Questa disparità tra i salari italiani e quelli della Germania e della Francia, già preoccupante di per sé, si aggrava ulteriormente se consideriamo la tendenza nel lungo periodo. Negli ultimi trent’anni i salari italiani sono rimasti quasi invariati: tra il 1991 e il 2023 sono addirittura diminuiti di circa mille euro, con significative e crescenti disuguaglianze, come abbiamo visto sopra, tra le diverse categorie di lavoratori in base al genere, l’età, l’area geografica e la dimensione dell’impresa in cui si lavora.
Nel medesimo periodo, in Germania i salari sono aumentati di oltre 10mila euro, così come in Francia. Al di sotto dell’Italia si trova la Spagna, che pur non riuscendo a tenere il passo delle principali economie europee, a differenza del nostro paese, ha registrato un incremento di oltre duemila euro.
Infine, stando ai dati della Commissione europea, nettizzato il salario annuale medio e a parità di potere d’acquisto, il differenziale con la Germania è di quasi 14mila euro all’anno per una figura full-time. Ciò implica che un lavoratore tedesco percepisce quasi 1.200 euro netti in più al mese rispetto ad un lavoratore italiano a parità di ore lavorate. Anche rispetto alla Francia, il bilancio rimane increscioso, con quasi 8mila euro di differenza annuali, oltre 650 euro al mese. Come per il caso dello stipendio lordo, la Spagna condivide con noi il primato di maglia nera tra le principali economie del vecchio continente, in entrambi i paesi lo stipendio netto è inferiore alla media europea di quasi 4mila euro, con i due paesi che si attestano intorno ai 24mila euro, rispetto ai 28mila dell’Unione.

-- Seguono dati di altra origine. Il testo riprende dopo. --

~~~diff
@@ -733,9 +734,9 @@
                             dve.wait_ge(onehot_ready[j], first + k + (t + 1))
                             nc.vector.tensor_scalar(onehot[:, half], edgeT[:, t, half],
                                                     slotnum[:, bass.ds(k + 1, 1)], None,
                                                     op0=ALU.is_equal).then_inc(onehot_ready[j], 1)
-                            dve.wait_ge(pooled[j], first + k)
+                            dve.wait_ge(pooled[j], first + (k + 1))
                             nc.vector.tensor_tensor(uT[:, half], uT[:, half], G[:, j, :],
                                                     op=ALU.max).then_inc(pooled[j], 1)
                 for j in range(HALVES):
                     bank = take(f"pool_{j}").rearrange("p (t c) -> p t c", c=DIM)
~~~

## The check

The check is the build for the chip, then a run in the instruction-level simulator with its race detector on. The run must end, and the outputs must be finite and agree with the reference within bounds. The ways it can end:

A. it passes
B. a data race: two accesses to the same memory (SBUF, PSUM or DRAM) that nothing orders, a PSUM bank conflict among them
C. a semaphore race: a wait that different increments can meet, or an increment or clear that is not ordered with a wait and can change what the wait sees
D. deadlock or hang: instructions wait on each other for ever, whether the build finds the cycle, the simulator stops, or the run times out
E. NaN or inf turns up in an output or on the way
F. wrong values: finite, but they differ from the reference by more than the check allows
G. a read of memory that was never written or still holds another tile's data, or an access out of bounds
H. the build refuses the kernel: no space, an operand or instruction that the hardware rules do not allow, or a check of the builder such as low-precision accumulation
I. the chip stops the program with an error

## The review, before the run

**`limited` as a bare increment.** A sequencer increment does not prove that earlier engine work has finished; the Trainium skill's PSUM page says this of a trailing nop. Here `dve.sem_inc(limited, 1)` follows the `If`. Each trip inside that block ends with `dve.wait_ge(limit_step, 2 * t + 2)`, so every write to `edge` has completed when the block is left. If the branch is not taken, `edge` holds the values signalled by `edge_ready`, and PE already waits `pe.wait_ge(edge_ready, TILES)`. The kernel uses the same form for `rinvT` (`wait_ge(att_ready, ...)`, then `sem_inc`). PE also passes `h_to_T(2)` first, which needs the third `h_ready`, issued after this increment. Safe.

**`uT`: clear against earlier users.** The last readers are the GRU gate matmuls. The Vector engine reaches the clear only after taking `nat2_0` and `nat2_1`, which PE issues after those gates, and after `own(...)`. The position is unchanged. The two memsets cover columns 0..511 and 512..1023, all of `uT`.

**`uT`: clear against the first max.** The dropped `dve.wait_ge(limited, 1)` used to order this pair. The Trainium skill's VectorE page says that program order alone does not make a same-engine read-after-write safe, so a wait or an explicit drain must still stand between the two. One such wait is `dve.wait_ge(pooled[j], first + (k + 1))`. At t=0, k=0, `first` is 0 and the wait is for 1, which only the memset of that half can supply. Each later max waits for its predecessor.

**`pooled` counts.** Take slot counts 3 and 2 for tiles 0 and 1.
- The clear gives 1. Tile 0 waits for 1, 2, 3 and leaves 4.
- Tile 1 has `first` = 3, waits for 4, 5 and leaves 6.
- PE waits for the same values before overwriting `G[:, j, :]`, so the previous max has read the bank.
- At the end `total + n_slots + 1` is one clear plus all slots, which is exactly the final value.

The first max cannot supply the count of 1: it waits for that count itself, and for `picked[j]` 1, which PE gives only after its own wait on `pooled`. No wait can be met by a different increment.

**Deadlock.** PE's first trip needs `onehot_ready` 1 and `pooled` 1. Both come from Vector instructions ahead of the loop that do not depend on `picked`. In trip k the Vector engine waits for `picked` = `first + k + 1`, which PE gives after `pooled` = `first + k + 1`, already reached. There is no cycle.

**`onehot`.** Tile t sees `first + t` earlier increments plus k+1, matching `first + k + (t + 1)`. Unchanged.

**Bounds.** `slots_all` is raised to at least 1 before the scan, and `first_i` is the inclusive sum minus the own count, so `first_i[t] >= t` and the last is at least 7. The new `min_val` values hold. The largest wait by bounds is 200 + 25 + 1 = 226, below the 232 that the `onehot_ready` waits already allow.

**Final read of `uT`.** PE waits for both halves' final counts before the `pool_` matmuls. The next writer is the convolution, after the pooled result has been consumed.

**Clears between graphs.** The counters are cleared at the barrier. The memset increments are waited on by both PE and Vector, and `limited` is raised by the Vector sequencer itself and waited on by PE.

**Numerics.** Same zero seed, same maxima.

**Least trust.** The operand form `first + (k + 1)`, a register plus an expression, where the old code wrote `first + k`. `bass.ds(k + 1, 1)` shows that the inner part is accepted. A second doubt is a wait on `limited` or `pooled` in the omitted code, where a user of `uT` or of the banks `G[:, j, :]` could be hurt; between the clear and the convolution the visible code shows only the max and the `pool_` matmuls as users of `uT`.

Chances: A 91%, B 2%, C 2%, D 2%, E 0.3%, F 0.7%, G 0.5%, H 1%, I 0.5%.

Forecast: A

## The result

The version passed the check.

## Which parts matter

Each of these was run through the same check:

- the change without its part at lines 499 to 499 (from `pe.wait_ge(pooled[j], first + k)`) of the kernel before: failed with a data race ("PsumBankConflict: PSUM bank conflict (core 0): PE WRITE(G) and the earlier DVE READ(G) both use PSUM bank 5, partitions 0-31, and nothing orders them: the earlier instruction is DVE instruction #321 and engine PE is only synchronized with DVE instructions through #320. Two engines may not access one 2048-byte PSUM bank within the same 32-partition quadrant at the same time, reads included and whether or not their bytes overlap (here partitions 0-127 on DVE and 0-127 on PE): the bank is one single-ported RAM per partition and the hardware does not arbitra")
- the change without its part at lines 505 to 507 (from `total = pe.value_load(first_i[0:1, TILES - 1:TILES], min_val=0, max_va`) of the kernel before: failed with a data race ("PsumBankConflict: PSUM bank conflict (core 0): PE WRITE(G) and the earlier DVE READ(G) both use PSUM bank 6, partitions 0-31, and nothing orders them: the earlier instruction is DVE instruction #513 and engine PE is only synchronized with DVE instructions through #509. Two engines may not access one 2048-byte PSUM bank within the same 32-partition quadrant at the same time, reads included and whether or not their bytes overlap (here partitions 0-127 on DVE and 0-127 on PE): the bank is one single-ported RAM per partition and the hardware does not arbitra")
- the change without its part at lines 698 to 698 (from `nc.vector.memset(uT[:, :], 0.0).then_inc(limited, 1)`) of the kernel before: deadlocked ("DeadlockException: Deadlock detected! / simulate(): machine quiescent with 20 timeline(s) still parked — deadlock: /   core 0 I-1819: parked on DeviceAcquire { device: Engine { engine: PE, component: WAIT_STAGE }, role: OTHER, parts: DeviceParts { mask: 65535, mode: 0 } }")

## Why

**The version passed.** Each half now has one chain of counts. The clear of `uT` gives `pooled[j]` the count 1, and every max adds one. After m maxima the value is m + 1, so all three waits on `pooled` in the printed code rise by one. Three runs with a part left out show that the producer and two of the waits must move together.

Va evidenziato però che le politiche che hanno favorito i salari spagnoli determinano che, mentre permane tra l’Italia e la Spagna una differenza in termini di salari lordi, il netto si equivale. A dimostrazione che la politica, tra le altre responsabilità, ha anche quella di scegliere verso chi orientare il carico fiscale.
In Italia lavoro e pensioni sono gravati da una tassazione che penalizza il salario, è tempo di invertire l’ordine delle priorità.